We will use a local search approach to pairwise PPI network alignment in a manner similar to 2-Opt

as follows: when given a maximum weighted bipartite matching M∗ in G = (X ∪ Y,E), we define a subset

preferY (x) for each x ∈ X, which consists of the c highest-weighted neighbors of x in Y (where the weight

of a neighbor of x is given by its sequence similarity to x). Similarly, for every y ∈ Y , a vertex subset

preferX(y) ⊆ X is similarly defined to consist of the c highest-weighted neighbors of y in X. Here, c is

some relatively small integer chosen ahead of time. It can be shown20 that c = 20 suffices for most practical

applications.

Our aim is to repeatedly find a candidate e′ = (u, v), v ∈ preferY (x), u ∈ preferX(y) to swap with

e = (x, y), where e, e′ ∈ M∗, such that the weight of the new matching, w((M∗ \ {e, e′}) ∪ {e1, e2}), where

e1 = (x, v) and e2 = (u, y) are the edges obtained by swapping e and e′, is higher than w(M∗).

Just as in IsoRank,5 we seek to maximize an objective function consisting of two terms, one accounting

for sequence similarity between the proteins that get matched to each other, and the other one, for the

number of interactions preserved by the matching. Our search space is the set of all matchings. We use

the parameter α ∈ [0, 1] to control the relative importance of the topology information with respect to the

sequence information. This formulation of the problem is known to be NP-hard, and even APX-hard,16 which

means that it does not admit a polynomial-time approximation scheme unless P = NP. Since the size of

the search space (i.e. the number of possible matchings) grows exponentially with the number of proteins in

each network, we use a local search technique adapted from other NP-hard optimization problems, which is

described in detail in the following section.

3. Algorithmic results

The main idea of our algorithm for the global alignment of pairwise PPI networks is a two-phase approach

to searching for a matching that maximizes our objective function. The special case of our problem with

α = 0 (i.e. one where only sequence information is used) is a variant of the linear assignment problem, which

is that of finding a maximum-weight matching in a bipartite graph.

Hence the first stage of our algorithm finds a maximum-weight matching in the bipartite graph obtained

by joining pairs of proteins in the two networks, where the weight of an edge is given by the sequence similarity

of the two proteins that it joins.
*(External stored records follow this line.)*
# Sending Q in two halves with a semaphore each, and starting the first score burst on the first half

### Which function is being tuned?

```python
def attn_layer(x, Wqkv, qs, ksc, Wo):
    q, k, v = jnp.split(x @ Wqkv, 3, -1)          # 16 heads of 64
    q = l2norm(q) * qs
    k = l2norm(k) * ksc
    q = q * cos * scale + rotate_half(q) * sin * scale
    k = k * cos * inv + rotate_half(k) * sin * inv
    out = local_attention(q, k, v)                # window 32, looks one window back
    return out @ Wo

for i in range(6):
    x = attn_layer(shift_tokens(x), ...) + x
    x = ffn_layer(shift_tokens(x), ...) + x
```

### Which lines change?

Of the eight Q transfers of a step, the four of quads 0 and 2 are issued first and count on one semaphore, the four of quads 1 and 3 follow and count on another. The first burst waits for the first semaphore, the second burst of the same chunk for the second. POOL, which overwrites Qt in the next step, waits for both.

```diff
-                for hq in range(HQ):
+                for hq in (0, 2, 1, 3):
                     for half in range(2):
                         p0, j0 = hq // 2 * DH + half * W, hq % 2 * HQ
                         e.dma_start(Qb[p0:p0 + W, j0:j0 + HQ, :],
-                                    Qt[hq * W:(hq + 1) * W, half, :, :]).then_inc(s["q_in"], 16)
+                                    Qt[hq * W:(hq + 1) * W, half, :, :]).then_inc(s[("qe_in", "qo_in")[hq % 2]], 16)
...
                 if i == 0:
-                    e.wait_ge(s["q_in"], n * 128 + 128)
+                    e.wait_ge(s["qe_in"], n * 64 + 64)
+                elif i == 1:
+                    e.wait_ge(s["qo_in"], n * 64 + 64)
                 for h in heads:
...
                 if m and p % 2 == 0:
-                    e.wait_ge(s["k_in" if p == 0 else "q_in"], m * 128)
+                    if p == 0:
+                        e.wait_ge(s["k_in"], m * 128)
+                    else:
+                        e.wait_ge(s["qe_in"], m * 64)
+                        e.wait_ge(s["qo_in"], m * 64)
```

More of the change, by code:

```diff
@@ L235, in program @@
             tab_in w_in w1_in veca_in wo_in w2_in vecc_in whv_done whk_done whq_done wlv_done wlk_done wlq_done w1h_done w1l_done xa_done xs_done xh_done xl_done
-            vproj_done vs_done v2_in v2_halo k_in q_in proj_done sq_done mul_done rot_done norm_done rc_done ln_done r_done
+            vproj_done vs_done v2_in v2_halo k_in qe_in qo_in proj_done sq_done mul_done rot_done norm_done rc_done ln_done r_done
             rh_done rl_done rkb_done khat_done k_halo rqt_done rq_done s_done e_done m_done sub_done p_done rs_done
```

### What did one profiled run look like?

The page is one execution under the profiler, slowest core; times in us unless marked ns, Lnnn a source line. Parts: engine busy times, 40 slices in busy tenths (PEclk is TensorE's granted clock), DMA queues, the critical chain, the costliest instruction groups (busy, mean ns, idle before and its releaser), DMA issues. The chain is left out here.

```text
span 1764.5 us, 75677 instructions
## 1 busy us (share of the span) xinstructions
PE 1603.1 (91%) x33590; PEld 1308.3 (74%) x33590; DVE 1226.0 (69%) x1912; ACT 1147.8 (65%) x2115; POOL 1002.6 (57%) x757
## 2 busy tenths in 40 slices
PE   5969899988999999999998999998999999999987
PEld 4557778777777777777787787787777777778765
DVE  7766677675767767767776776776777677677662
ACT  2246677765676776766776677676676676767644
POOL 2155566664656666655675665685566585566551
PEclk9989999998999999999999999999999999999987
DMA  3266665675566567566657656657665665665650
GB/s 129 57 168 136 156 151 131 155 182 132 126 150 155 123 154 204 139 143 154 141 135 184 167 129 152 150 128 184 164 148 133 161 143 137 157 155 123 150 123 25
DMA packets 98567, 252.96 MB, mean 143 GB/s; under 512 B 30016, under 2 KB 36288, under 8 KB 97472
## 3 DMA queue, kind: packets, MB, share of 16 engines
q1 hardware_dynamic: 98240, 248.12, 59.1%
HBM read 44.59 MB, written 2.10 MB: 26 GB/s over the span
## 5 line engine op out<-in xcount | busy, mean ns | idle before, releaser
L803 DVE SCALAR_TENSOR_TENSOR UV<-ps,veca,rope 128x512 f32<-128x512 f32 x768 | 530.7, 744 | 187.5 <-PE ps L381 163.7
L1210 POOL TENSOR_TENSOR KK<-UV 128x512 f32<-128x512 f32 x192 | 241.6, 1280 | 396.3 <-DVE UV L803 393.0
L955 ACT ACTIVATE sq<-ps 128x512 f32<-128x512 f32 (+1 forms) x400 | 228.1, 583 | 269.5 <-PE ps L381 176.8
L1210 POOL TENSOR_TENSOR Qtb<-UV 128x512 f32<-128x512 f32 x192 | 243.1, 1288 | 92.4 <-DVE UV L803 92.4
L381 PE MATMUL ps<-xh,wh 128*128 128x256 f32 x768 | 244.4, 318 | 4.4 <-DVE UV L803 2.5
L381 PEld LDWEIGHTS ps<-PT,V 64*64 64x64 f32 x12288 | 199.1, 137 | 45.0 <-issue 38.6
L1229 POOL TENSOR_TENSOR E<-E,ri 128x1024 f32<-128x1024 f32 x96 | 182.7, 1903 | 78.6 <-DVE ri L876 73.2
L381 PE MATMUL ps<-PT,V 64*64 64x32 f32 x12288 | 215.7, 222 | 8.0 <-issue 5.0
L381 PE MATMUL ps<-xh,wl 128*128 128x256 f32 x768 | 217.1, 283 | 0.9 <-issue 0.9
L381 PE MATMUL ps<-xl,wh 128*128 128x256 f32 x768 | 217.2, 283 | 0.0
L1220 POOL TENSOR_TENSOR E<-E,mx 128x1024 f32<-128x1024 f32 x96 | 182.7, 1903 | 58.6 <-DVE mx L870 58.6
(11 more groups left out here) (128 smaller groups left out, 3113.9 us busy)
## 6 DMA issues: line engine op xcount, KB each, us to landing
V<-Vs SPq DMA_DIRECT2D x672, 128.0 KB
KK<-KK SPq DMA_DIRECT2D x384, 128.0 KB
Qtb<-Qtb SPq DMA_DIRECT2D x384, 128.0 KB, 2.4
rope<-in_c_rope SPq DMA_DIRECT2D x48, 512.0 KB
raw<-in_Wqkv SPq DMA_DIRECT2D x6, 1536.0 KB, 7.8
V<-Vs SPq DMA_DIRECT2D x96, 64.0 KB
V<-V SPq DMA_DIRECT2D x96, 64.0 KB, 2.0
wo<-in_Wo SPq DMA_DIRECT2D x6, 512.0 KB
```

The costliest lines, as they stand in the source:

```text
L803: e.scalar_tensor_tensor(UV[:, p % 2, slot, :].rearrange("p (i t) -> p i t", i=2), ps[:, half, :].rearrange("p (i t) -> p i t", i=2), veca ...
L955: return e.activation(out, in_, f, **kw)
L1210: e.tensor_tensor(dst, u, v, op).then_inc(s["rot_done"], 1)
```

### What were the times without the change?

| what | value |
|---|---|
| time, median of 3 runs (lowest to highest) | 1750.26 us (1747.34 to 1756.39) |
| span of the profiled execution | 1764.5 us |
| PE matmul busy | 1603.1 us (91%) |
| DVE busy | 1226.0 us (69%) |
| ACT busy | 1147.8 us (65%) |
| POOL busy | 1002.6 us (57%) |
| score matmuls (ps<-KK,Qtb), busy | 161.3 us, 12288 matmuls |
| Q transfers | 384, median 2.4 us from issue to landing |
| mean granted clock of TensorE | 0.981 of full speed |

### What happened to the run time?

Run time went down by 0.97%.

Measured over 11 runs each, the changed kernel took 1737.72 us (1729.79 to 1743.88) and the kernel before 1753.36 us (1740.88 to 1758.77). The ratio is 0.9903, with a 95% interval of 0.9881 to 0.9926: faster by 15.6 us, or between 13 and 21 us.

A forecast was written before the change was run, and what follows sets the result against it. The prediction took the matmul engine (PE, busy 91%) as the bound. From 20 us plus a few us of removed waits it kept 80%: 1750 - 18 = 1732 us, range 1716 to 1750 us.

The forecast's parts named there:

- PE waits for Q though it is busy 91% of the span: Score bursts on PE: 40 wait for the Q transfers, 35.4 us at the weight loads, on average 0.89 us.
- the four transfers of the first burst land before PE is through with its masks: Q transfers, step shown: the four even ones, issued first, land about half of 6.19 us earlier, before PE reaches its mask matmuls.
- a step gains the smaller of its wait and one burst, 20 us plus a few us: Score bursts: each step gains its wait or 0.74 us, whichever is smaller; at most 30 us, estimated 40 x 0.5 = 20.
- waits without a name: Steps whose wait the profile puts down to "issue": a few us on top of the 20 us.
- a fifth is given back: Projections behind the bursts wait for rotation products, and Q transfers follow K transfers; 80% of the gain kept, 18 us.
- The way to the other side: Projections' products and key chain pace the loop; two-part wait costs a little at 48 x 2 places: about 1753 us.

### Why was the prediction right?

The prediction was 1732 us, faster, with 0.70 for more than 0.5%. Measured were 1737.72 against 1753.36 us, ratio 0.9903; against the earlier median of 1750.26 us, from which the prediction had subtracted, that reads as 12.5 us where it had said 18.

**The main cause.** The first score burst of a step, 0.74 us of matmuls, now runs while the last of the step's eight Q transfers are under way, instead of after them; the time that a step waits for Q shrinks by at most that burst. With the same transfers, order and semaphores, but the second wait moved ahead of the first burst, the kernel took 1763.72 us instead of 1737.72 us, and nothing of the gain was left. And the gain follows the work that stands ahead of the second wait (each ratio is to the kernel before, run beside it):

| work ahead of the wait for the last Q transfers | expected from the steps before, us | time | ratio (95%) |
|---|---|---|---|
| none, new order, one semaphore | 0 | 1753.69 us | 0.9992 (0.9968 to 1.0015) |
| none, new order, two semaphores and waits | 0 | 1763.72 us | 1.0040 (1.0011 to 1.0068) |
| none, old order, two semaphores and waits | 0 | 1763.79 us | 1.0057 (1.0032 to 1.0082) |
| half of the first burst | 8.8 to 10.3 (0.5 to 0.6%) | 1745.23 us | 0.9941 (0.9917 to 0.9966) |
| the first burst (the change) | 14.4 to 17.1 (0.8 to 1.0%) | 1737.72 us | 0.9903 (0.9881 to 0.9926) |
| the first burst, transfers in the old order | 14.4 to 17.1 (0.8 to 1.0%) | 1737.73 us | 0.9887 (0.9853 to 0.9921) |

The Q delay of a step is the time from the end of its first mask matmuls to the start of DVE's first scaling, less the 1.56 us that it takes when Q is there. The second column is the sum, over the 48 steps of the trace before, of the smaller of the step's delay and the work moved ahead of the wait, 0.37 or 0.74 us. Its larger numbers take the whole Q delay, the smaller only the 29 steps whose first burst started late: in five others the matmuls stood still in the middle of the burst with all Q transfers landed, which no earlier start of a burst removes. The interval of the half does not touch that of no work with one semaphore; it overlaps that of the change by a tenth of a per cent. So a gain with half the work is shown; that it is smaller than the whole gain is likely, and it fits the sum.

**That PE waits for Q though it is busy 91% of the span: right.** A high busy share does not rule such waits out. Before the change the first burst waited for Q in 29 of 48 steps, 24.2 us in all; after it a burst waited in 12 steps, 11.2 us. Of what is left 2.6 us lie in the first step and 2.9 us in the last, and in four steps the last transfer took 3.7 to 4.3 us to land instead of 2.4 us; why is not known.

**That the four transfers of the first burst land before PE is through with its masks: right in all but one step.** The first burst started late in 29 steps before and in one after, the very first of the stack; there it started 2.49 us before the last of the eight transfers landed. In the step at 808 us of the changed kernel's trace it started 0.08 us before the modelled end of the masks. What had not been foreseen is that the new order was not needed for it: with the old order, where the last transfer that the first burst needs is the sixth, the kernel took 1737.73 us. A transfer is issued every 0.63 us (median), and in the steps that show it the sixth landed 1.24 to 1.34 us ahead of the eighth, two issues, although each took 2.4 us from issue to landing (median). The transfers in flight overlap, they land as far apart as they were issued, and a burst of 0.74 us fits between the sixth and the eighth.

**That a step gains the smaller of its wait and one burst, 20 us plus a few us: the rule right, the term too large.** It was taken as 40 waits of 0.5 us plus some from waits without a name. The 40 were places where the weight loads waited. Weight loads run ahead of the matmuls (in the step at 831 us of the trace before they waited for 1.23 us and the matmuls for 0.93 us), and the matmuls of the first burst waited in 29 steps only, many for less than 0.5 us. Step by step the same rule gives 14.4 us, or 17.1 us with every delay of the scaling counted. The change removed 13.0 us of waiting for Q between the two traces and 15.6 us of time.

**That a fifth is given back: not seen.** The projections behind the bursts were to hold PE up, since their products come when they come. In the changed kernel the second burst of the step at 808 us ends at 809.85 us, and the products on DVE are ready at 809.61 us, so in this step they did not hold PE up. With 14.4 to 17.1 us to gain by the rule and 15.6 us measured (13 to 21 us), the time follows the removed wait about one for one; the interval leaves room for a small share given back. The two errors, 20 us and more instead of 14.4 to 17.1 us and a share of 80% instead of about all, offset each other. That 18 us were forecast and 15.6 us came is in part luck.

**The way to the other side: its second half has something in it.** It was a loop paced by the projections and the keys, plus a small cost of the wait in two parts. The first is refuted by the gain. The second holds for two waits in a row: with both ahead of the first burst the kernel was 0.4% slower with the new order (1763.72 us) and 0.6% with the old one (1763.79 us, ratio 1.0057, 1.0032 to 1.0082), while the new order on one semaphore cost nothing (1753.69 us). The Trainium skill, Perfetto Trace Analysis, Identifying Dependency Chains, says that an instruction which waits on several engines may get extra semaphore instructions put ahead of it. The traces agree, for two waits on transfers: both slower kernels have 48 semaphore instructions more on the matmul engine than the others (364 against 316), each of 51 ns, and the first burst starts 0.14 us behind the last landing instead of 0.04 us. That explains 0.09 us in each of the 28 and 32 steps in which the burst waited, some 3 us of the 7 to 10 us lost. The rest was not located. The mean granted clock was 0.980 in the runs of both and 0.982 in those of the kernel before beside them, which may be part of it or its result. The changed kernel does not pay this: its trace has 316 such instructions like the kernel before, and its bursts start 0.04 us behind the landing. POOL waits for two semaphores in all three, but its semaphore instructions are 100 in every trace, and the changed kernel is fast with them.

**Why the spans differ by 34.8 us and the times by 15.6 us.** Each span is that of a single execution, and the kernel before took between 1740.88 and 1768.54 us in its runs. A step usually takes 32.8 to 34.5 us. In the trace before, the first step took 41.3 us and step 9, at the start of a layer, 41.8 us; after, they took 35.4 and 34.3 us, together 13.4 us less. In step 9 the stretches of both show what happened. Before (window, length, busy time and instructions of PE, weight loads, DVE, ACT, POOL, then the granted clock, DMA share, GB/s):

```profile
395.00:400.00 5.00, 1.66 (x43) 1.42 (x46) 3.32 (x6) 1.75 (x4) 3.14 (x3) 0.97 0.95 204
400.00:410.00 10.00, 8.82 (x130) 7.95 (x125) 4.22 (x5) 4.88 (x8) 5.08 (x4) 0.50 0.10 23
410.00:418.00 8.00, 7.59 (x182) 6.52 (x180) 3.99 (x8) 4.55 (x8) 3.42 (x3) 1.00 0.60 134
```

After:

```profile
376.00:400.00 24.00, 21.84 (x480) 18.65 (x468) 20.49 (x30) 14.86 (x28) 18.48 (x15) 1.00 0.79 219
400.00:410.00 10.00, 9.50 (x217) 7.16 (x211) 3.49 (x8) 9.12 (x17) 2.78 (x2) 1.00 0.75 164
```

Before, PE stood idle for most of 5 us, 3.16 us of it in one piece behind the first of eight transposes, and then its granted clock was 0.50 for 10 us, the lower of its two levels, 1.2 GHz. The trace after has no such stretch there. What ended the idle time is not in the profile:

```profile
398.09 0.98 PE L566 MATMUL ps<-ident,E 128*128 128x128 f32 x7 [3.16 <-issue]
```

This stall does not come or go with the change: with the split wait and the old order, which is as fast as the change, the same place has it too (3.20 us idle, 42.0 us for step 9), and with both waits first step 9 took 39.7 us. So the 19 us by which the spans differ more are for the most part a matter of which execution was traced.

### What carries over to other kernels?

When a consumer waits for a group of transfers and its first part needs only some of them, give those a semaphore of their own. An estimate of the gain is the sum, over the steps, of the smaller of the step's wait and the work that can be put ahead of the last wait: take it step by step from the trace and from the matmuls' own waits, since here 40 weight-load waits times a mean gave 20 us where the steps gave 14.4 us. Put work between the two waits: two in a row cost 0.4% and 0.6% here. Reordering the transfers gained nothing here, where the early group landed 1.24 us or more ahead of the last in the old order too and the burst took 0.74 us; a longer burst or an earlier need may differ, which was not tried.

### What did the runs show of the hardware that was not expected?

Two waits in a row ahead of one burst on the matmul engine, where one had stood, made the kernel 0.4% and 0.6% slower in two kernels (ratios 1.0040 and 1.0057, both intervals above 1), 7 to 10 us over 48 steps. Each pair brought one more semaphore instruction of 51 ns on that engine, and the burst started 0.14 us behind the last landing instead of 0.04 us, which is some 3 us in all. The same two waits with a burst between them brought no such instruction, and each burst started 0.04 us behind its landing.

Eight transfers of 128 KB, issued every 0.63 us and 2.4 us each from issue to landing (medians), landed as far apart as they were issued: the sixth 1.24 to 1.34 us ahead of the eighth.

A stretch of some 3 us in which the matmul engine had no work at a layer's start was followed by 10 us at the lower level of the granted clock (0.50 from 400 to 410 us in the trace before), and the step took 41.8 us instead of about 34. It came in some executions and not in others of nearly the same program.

This matching can be obtained by the well-known Hungarian algorithm in

polynomial time24 and sped up with extensive use of priority queues and decomposition techniques.23

In the second stage of our algorithm, we apply the local search method, which is widely used in the

combinatorial optimization field, to iteratively improve the initial matching while taking into account both

the sequence score and the topology score of the matching.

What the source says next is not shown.